#### EXERCISE BRIEF
Using the data that follows, return exactly the lines from the one that contains "- Constants: ROWS/NROWS/place" through the one that contains "2. Do the re-cut", ends included.

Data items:
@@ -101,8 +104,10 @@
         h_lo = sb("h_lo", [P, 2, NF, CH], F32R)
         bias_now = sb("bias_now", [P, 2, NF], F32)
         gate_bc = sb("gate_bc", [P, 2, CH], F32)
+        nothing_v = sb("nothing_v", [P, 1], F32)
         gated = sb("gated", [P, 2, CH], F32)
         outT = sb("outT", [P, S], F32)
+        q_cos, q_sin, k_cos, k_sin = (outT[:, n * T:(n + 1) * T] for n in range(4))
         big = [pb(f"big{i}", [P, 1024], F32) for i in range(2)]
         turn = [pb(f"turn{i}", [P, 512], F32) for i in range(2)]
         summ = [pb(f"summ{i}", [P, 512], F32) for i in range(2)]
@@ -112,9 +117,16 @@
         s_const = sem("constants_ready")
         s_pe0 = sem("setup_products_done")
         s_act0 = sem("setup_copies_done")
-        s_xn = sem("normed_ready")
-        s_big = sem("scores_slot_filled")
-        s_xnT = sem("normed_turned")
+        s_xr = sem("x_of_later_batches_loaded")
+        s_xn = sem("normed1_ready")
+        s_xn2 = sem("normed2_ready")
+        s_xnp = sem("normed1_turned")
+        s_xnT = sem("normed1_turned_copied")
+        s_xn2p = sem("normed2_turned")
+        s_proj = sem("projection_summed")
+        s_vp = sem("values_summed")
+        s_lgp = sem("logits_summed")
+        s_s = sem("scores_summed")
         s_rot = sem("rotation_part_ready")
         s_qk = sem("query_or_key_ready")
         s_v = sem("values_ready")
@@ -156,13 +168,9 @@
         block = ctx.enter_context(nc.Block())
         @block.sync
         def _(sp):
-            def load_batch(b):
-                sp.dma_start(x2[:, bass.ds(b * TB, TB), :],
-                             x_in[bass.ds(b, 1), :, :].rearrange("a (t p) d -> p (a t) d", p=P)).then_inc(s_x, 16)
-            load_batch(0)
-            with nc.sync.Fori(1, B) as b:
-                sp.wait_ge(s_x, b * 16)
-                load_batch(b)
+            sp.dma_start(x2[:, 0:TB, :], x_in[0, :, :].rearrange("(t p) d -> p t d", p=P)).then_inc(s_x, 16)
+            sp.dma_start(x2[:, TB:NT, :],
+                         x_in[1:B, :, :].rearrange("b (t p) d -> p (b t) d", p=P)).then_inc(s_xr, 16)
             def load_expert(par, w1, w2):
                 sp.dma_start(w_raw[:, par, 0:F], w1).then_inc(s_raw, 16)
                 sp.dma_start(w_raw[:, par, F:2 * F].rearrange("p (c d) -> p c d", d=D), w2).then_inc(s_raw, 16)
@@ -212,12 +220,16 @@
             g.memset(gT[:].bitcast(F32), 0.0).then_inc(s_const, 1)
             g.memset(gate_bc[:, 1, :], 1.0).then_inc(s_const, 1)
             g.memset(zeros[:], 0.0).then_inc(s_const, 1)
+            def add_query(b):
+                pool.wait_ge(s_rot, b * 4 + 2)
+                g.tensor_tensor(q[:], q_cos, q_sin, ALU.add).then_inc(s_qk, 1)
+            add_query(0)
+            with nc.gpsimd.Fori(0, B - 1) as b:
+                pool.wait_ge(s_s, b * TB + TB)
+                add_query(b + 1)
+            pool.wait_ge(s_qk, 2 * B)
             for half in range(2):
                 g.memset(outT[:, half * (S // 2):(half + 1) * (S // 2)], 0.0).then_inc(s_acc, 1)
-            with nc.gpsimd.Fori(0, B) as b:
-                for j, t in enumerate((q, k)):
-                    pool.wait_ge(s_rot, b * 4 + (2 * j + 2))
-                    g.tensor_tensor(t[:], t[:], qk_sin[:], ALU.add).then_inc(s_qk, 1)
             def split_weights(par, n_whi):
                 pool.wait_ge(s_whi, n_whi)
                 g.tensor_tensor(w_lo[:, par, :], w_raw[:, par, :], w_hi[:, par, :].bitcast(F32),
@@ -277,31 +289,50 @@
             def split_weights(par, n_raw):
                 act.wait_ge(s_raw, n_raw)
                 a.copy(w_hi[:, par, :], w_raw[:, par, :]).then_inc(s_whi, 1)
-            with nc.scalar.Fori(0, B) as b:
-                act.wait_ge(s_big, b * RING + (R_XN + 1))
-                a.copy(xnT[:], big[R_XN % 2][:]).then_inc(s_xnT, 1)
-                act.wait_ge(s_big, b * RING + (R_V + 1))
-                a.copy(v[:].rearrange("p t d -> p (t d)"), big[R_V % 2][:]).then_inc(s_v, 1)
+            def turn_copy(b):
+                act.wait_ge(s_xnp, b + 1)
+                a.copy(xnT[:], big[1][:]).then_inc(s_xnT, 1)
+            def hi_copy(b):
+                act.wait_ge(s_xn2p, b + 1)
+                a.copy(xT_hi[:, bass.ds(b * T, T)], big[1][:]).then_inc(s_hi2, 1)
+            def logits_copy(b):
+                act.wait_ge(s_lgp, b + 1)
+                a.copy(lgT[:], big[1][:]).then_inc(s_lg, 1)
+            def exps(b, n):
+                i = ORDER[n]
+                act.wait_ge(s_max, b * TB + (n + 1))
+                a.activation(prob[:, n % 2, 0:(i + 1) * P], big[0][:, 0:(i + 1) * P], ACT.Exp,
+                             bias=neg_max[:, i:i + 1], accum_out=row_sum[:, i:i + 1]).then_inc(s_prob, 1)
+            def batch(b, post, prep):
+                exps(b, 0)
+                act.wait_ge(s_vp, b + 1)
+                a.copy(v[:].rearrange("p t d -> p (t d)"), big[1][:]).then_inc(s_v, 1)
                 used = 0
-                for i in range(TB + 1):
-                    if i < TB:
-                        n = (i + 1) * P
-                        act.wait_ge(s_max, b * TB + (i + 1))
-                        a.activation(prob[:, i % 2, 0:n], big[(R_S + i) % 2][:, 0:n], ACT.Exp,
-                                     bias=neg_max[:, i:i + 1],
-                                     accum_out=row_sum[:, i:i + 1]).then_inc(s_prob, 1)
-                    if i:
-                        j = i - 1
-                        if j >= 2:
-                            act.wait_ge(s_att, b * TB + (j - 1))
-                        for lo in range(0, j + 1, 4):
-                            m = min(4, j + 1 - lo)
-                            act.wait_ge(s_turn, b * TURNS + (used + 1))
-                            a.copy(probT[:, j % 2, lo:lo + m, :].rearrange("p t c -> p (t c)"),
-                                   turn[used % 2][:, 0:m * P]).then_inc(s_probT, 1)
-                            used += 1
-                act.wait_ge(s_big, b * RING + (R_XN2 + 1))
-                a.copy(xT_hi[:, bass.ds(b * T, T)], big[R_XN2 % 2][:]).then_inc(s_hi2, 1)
...
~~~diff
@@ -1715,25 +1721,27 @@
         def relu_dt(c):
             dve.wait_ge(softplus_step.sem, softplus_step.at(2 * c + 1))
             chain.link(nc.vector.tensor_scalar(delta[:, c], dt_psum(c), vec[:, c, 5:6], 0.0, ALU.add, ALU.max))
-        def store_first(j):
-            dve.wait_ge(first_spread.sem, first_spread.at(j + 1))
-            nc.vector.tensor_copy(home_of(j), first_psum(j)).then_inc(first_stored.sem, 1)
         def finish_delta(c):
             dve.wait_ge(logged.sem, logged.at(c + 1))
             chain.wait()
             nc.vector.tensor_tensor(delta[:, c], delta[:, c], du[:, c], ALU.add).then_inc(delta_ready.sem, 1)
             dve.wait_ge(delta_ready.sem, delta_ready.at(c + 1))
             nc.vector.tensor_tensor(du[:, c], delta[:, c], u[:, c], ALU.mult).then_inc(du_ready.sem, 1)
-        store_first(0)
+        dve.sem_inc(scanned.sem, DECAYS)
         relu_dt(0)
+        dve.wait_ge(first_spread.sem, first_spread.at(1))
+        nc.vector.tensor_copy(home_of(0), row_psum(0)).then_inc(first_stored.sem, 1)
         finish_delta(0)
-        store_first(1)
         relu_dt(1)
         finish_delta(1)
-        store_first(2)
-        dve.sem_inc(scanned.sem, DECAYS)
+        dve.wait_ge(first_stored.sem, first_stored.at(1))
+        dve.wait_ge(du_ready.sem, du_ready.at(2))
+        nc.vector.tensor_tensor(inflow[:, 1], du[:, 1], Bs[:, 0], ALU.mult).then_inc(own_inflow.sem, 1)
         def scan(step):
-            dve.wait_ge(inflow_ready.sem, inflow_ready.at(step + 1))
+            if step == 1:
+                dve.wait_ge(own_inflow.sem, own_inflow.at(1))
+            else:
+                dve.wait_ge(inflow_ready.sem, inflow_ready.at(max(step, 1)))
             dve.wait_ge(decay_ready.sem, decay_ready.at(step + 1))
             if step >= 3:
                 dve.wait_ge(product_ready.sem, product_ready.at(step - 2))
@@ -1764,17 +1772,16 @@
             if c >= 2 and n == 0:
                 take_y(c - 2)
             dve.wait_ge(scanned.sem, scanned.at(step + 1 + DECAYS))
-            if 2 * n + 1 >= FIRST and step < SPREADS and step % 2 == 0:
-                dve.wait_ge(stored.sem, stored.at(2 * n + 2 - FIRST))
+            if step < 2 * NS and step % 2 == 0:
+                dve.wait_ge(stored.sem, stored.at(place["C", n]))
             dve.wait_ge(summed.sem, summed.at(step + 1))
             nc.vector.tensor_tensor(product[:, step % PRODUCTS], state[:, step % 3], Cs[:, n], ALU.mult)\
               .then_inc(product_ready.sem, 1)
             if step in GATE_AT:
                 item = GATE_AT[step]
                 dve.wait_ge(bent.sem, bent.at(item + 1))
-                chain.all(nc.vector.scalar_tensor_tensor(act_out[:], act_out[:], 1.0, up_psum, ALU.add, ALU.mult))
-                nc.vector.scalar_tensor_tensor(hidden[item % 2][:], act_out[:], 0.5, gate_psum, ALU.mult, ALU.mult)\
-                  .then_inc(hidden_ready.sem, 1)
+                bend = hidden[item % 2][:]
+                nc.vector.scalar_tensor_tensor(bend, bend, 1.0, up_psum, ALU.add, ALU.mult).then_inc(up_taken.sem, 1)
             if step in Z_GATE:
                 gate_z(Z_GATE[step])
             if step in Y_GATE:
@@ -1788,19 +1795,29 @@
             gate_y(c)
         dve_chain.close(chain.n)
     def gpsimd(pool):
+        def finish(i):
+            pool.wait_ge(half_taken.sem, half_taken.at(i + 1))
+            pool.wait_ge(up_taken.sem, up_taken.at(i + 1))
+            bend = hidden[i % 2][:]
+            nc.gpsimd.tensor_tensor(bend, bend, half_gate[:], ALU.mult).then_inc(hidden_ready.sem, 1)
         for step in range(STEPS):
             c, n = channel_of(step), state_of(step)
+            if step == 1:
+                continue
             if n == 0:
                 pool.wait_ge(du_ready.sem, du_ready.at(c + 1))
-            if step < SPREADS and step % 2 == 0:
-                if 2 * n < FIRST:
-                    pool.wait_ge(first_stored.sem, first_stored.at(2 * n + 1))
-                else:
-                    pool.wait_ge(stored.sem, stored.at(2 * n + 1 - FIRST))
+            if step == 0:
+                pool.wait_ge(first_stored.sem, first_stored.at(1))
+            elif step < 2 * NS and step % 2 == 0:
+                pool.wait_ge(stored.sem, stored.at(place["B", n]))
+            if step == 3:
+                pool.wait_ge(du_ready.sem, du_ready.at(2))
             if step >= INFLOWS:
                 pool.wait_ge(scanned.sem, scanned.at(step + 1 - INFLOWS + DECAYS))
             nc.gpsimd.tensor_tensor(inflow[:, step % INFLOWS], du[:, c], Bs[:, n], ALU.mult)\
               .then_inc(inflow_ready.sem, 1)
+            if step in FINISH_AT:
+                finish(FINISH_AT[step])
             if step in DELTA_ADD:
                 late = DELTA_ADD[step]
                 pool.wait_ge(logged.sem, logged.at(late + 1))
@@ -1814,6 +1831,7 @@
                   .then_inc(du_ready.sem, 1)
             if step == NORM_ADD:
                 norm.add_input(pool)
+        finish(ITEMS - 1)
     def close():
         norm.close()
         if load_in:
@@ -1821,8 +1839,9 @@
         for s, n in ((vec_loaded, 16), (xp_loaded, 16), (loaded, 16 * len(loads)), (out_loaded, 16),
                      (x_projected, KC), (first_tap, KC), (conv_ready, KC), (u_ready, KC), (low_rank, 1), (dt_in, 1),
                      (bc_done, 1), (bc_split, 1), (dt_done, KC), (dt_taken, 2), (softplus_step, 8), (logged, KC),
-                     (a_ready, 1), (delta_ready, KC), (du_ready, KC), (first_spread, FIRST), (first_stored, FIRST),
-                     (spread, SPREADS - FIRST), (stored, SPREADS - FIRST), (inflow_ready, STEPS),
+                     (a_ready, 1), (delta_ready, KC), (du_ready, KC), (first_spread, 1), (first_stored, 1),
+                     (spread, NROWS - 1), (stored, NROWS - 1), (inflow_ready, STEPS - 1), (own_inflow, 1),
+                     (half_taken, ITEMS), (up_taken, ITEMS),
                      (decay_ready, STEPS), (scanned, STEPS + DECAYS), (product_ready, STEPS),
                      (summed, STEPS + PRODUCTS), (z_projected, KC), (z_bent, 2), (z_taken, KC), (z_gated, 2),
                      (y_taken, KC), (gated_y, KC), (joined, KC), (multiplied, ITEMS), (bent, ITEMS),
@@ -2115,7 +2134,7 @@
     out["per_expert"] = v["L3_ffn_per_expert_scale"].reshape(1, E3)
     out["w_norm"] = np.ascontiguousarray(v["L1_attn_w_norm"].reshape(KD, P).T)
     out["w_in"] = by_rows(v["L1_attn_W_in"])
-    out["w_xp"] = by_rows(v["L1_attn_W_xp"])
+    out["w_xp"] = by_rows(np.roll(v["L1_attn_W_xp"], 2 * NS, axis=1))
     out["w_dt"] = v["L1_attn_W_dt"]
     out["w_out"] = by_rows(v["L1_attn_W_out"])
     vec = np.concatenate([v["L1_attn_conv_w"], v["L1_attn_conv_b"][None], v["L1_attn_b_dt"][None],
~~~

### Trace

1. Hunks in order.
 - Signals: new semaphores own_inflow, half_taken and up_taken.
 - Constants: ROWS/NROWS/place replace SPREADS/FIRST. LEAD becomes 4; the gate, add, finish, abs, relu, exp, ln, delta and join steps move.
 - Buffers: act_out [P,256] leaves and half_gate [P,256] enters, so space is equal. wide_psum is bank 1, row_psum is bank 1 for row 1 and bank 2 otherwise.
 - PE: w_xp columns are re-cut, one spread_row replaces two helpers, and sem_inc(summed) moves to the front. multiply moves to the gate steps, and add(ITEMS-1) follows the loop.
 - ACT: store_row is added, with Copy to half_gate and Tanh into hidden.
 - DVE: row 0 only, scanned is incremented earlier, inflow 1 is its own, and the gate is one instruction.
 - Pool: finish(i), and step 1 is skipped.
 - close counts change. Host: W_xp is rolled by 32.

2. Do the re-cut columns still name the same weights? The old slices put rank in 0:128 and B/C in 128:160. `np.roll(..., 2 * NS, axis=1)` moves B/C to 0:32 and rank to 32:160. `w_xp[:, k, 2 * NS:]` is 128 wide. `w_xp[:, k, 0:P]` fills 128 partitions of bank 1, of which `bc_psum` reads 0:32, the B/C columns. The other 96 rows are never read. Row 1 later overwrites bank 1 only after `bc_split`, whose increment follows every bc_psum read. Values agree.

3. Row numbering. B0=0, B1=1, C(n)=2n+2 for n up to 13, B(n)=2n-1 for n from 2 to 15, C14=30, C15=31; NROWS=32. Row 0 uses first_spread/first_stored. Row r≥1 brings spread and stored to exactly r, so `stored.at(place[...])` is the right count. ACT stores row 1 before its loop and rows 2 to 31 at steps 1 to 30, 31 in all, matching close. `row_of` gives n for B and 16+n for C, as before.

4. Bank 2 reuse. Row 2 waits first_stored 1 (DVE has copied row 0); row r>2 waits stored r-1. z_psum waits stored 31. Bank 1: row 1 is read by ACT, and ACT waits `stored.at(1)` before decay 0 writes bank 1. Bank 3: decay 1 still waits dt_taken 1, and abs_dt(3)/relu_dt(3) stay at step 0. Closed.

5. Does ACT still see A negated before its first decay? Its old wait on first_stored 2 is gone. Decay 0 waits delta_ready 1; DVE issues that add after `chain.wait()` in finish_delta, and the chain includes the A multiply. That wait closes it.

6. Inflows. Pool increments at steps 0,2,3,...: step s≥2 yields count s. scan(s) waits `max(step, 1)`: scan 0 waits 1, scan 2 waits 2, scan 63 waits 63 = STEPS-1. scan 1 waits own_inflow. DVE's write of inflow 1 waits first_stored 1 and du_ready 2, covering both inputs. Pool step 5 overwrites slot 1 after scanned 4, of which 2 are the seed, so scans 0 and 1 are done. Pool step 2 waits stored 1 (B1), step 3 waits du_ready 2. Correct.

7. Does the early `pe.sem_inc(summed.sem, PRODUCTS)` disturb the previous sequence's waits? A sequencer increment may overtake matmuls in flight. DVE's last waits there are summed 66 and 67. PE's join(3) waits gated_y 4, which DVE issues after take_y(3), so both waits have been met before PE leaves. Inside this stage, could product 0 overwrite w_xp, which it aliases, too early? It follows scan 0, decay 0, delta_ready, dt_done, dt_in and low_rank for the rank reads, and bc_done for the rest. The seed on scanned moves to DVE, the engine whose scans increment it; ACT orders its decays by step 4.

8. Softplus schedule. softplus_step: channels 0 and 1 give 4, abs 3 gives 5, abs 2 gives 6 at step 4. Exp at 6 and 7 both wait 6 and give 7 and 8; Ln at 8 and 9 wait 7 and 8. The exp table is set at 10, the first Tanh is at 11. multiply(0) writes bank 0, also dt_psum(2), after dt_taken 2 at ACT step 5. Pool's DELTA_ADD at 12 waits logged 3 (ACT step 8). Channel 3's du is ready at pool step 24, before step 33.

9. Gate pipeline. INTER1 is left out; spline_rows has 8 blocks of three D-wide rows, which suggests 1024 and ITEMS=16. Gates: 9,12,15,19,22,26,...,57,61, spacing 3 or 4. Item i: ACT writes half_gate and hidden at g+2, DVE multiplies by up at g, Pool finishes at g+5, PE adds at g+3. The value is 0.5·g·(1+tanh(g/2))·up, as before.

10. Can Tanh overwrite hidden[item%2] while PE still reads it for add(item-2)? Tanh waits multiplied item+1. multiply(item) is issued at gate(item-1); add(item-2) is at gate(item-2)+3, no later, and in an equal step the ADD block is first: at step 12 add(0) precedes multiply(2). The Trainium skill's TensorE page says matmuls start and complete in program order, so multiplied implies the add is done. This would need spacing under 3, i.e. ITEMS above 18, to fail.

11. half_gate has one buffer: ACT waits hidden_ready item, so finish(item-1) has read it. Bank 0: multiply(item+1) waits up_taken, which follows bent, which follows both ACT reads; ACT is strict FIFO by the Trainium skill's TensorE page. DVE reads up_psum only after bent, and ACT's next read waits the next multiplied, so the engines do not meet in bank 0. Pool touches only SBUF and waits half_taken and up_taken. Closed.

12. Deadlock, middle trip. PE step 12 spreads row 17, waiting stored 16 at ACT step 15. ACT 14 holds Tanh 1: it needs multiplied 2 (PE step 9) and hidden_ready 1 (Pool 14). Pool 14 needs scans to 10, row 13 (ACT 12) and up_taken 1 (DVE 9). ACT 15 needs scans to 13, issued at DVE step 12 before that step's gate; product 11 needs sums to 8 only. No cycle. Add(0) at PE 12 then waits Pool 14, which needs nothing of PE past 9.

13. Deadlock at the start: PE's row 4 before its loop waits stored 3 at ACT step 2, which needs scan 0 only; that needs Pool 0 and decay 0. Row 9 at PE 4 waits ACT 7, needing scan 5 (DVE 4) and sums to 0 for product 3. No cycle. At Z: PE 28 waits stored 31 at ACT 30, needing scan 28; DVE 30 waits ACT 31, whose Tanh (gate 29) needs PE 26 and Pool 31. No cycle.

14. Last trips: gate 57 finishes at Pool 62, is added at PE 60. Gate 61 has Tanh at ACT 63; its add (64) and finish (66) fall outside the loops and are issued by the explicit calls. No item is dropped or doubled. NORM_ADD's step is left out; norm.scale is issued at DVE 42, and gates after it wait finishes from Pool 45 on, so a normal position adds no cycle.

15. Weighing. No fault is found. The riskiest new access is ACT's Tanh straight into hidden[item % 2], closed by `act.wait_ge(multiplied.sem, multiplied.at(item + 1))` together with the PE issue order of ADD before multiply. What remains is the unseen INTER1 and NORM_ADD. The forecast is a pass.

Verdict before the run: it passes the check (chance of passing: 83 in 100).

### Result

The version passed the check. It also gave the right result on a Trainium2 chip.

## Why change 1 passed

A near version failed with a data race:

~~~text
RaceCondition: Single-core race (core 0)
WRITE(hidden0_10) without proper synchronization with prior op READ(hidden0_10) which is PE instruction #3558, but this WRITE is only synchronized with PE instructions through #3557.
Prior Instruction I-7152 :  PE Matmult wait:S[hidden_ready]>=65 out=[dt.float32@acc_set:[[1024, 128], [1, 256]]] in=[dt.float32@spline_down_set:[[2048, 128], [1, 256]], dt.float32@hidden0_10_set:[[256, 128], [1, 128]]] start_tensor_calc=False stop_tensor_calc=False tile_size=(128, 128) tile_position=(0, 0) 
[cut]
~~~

#### RESPONSE TO THE TASK
 - Constants: ROWS/NROWS/place replace SPREADS/FIRST. LEAD becomes 4; the gate, add, finish, abs, relu, exp, ln, delta and join steps move.
 - Buffers: act_out [P,256] leaves and half_gate [P,256] enters, so space is equal. wide_psum is bank 1, row_psum is bank 1 for row 1 and bank 2 otherwise.
 - PE: w_xp columns are re-cut, one spread_row replaces two helpers, and sem_inc(summed) moves to the front. multiply moves to the gate steps, and add(ITEMS-1) follows the loop.
 - ACT: store_row is added, with Copy to half_gate and Tanh into hidden.
 - DVE: row 0 only, scanned is incremented earlier, inflow 1 is its own, and the gate is one instruction.
 - Pool: finish(i), and step 1 is skipped.
 - close counts change. Host: W_xp is rolled by 32.

2. Do the re-cut columns still name the same weights? The old slices put rank in 0:128 and B/C in 128:160. `np.roll(..., 2 * NS, axis=1)` moves B/C to 0:32 and rank to 32:160. `w_xp[:, k, 2 * NS:]` is 128 wide. `w_xp[:, k, 0:P]` fills 128 partitions of bank 1, of which `bc_psum` reads 0:32, the B/C columns. The other 96 rows are never read. Row 1 later overwrites bank 1 only after `bc_split`, whose increment follows every bc_psum read. Values agree.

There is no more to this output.